* **EXTRACTED RECORDS**:
────

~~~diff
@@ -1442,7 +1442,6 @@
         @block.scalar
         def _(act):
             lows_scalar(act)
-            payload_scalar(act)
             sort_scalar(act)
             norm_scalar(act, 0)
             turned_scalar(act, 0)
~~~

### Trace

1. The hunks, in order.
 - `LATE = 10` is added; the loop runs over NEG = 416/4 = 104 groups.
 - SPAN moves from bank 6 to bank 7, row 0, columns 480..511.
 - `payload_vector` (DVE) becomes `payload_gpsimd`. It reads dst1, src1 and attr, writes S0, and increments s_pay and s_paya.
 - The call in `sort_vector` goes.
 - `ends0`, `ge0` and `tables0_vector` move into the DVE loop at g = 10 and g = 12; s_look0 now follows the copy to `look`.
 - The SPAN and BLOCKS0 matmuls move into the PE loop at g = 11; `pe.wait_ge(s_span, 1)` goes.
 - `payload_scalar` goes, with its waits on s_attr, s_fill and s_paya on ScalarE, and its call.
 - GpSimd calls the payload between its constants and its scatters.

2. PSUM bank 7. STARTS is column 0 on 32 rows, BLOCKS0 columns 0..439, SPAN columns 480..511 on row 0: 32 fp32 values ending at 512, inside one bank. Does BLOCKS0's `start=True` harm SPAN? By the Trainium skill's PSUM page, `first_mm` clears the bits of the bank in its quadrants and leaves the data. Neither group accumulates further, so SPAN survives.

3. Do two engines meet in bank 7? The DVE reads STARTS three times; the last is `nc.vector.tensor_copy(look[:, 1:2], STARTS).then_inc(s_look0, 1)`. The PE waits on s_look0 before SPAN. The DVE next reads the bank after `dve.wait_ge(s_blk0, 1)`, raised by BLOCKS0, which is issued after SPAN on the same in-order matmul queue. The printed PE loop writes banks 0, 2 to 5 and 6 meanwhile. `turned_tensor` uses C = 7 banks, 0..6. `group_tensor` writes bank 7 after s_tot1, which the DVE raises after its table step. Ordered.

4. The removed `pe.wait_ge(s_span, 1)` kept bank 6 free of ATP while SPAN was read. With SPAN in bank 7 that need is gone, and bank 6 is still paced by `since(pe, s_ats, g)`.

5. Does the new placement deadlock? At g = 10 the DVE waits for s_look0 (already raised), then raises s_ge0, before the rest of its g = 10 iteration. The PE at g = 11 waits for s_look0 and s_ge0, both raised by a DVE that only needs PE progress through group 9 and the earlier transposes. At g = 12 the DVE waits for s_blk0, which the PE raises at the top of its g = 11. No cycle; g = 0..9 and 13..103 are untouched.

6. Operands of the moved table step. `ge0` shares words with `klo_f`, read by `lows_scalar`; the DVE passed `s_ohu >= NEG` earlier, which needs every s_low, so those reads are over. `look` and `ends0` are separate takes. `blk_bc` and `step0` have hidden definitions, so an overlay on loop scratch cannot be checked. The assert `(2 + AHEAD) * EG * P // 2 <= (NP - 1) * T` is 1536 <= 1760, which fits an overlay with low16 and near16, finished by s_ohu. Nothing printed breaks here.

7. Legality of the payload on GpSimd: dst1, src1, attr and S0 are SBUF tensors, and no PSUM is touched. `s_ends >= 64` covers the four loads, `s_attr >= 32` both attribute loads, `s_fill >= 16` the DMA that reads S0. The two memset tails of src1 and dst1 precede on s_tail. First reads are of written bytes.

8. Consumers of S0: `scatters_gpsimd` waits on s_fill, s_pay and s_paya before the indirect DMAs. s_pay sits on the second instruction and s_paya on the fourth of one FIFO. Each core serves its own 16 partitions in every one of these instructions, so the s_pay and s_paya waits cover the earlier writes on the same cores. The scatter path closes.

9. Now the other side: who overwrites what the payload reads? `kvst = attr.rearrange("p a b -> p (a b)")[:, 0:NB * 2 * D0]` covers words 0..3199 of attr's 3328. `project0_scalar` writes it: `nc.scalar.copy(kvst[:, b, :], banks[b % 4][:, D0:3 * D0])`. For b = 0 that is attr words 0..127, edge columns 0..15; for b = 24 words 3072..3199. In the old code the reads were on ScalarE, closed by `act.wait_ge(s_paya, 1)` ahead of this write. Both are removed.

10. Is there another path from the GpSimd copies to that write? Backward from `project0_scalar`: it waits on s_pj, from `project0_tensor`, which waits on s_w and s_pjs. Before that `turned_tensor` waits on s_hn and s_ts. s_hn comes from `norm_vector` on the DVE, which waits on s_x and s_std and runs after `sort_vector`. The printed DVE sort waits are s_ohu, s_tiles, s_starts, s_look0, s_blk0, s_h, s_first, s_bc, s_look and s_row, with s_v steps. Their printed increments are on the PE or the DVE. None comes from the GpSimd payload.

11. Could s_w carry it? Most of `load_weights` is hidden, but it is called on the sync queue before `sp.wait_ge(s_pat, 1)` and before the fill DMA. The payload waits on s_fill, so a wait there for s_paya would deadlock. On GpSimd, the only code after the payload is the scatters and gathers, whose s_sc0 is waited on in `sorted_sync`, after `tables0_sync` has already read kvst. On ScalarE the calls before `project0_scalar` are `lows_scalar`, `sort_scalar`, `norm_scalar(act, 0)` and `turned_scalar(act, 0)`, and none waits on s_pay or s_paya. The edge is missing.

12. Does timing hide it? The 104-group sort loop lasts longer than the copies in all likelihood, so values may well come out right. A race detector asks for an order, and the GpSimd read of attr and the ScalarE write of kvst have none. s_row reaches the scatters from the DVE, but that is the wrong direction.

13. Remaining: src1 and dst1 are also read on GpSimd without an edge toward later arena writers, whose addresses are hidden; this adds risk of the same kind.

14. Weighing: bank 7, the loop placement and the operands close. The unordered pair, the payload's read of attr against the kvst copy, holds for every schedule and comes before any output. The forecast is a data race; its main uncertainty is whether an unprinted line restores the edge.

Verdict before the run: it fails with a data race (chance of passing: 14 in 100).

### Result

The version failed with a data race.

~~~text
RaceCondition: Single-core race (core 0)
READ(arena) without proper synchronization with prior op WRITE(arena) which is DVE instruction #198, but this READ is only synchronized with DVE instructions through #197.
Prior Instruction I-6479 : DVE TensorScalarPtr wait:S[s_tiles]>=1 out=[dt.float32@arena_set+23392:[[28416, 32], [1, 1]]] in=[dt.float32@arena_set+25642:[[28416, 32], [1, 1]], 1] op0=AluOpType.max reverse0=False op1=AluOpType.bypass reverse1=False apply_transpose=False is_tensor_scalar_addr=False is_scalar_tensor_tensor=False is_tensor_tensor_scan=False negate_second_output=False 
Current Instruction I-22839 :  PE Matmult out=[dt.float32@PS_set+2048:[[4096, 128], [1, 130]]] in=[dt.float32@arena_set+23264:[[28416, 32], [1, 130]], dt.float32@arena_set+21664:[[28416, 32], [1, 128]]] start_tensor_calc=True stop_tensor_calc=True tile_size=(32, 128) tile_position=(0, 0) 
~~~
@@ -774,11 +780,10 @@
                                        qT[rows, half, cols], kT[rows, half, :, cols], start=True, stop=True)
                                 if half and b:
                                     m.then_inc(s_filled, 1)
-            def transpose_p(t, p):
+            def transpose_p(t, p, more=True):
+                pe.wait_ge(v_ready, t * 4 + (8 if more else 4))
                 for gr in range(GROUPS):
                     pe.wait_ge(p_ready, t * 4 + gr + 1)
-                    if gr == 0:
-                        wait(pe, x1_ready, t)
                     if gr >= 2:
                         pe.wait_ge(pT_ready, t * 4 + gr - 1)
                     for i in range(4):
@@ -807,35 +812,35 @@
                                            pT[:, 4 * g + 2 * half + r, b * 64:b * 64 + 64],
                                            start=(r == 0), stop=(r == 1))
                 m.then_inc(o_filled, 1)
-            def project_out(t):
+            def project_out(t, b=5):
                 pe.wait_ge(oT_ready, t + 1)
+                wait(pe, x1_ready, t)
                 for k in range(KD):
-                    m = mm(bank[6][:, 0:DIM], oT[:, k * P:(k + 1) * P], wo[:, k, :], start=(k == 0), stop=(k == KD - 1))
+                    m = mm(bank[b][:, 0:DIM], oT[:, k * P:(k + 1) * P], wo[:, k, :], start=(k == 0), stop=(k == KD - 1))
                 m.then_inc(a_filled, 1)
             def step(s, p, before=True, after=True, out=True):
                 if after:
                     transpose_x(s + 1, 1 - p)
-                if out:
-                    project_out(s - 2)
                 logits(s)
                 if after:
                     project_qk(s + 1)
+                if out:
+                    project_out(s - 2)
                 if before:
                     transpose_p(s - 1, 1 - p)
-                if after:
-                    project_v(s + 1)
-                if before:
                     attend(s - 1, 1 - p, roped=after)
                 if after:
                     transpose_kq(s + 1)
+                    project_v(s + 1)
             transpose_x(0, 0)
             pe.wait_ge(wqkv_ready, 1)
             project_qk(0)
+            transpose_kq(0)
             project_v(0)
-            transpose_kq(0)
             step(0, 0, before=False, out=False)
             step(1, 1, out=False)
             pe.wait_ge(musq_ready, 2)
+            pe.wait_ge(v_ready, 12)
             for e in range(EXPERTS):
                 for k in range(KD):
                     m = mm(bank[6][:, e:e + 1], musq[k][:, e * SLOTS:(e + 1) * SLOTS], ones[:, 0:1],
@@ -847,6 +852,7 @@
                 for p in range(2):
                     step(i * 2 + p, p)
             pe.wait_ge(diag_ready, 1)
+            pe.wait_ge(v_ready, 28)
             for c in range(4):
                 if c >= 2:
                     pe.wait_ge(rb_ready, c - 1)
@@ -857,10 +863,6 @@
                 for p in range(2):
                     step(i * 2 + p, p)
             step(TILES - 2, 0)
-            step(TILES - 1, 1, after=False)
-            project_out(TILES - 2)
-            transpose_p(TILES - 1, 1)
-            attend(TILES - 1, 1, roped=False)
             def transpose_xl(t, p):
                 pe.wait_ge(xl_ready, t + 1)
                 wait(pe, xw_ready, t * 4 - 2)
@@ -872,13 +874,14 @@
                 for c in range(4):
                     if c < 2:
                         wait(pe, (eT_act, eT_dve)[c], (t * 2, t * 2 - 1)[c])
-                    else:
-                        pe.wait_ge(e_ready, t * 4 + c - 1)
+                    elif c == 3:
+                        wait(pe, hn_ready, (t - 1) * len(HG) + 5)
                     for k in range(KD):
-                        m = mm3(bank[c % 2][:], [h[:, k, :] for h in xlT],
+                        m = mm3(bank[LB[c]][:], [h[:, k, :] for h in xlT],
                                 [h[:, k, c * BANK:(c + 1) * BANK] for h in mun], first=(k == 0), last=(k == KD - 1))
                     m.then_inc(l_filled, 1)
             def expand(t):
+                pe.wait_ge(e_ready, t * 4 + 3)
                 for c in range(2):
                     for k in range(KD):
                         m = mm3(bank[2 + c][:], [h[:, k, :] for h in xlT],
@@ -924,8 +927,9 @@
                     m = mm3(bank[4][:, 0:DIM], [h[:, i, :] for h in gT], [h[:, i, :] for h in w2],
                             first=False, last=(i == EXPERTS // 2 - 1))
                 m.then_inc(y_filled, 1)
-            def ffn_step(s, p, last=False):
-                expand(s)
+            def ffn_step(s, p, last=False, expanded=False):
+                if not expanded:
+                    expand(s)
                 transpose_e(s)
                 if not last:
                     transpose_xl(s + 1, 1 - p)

────

* **WHAT IS EXPECTED**: Starting with the first line of the data above, copy each line exactly until you reach the line with "4. The removed"; include that line as well.

* **WORKED SOLUTION**:
~~~diff
@@ -1442,7 +1442,6 @@
         @block.scalar
         def _(act):
             lows_scalar(act)
-            payload_scalar(act)
             sort_scalar(act)
             norm_scalar(act, 0)
             turned_scalar(act, 0)
~~~

### Trace

1. The hunks, in order.
 - `LATE = 10` is added; the loop runs over NEG = 416/4 = 104 groups.
 - SPAN moves from bank 6 to bank 7, row 0, columns 480..511.
 - `payload_vector` (DVE) becomes `payload_gpsimd`. It reads dst1, src1 and attr, writes S0, and increments s_pay and s_paya.
 - The call in `sort_vector` goes.
 - `ends0`, `ge0` and `tables0_vector` move into the DVE loop at g = 10 and g = 12; s_look0 now follows the copy to `look`.
 - The SPAN and BLOCKS0 matmuls move into the PE loop at g = 11; `pe.wait_ge(s_span, 1)` goes.
 - `payload_scalar` goes, with its waits on s_attr, s_fill and s_paya on ScalarE, and its call.
 - GpSimd calls the payload between its constants and its scatters.

2. PSUM bank 7. STARTS is column 0 on 32 rows, BLOCKS0 columns 0..439, SPAN columns 480..511 on row 0: 32 fp32 values ending at 512, inside one bank. Does BLOCKS0's `start=True` harm SPAN? By the Trainium skill's PSUM page, `first_mm` clears the bits of the bank in its quadrants and leaves the data. Neither group accumulates further, so SPAN survives.

3. Do two engines meet in bank 7? The DVE reads STARTS three times; the last is `nc.vector.tensor_copy(look[:, 1:2], STARTS).then_inc(s_look0, 1)`. The PE waits on s_look0 before SPAN. The DVE next reads the bank after `dve.wait_ge(s_blk0, 1)`, raised by BLOCKS0, which is issued after SPAN on the same in-order matmul queue. The printed PE loop writes banks 0, 2 to 5 and 6 meanwhile. `turned_tensor` uses C = 7 banks, 0..6. `group_tensor` writes bank 7 after s_tot1, which the DVE raises after its table step. Ordered.

4. The removed `pe.wait_ge(s_span, 1)` kept bank 6 free of ATP while SPAN was read. With SPAN in bank 7 that need is gone, and bank 6 is still paced by `since(pe, s_ats, g)`.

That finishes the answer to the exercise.